To demonstrate the implications of DeepLocker’s capabilities, we designed a proof of concept in which we camouflage a well-known ransomware (WannaCry) in a benign video conferencing application so that it remains undetected by malware analysis tools, including antivirus engines and malware sandboxes. As a triggering condition, we trained the AI model to recognize the face of a specific person to unlock the ransomware and execute on the system.

Imagine that this video conferencing application is distributed and downloaded by millions of people, which is a plausible scenario nowadays on many public platforms. When launched, the app would surreptitiously feed camera snapshots into the embedded AI model, but otherwise behave normally for all users except the intended target. When the victim sits in front of the computer and uses the application, the camera would feed their face to the app, and the malicious payload will be secretly executed, thanks to the victim’s face, which was the preprogrammed key to unlock it.

It’s important to understand that DeepLocker describes an entirely new class of malware — any number of AI models could be plugged in to find the intended victim, and different types of malware could be used as the “payload” that is hidden within the application.

DeepLocker Briefing at Black Hat USA

Alongside my colleagues Dhilung Kirat and Jiyong Jang, I will present the implications of AI-powered malware (and DeepLocker in particular) at Black Hat USA 2018. We will show how we combined open-source AI tools with straightforward evasion techniques to build a targeted, evasive and highly effective malware.

The aim of our briefing is threefold:

  1. To raise awareness that AI-powered threats like DeepLocker are coming our way very soon;
  2. To demonstrate how attackers have the capability to build stealthy malware that can circumvent defenses commonly deployed today and;
  3. To provide insights into how to reduce risks and deploy adequate countermeasures.

While a class of malware like DeepLocker has not been seen in the wild to date, these AI tools are publicly available, as are the malware techniques being employed — so it’s only a matter of time before we start seeing these tools combined by adversarial actors and cybercriminals. In fact, we would not be surprised if this type of attack were already being deployed.

The security community needs to prepare to face a new level of AI-powered attacks. We can’t, as an industry, simply wait until the attacks are found in the wild to start preparing our defenses. To borrow an analogy from the medical field, we need to examine the virus to create the “vaccine.”

To that effect, IBM Research has been studying AI-powered attacks and identified several new traits compared to traditional attacks. In particular, the increased evasiveness of AI-powered attacks challenges traditional rule-based security tools. AI can learn the rules and evade them. Moreover, AI enables new scales and speeds of attacks by acting autonomously and adaptively.

We, as defenders, also need to lean into the power of AI as we develop defenses against these new types of attack.
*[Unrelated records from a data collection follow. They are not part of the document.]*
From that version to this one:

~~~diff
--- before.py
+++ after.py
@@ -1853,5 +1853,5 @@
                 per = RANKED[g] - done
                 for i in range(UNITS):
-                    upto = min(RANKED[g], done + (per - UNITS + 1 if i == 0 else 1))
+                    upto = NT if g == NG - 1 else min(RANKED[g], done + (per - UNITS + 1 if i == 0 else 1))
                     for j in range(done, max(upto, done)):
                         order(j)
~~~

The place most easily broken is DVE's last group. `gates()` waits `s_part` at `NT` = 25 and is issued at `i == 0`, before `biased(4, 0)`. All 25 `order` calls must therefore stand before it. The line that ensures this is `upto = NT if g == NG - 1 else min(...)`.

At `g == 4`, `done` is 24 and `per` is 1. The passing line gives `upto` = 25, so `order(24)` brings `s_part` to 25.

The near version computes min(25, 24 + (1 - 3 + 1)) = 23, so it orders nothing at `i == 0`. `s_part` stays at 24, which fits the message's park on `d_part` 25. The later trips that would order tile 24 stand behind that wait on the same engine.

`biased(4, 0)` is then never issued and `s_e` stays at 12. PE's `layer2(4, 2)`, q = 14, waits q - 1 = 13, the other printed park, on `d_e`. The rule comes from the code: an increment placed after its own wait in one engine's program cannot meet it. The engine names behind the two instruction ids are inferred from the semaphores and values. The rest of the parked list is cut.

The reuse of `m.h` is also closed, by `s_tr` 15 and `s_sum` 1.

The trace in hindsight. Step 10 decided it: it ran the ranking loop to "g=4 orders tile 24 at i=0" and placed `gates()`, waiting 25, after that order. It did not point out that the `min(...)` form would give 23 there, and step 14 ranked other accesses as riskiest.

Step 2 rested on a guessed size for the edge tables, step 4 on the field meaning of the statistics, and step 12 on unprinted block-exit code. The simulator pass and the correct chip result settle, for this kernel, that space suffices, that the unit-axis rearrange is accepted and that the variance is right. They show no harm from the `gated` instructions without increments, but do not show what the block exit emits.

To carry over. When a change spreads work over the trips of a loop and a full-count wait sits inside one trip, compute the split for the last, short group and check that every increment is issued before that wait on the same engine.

A few areas that we should focus on immediately include the use of AI in detectors; going beyond rule-based security, reasoning and automation to enhance the effectiveness of security teams; and cyber deception to misdirect and deactivate AI-powered attacks.

Additionally, it would be beneficial to focus on monitoring and analyzing how apps behave across user devices, and flagging events when a new app is taking unexpected actions. This detection tactic could help identify these types of attacks in the future.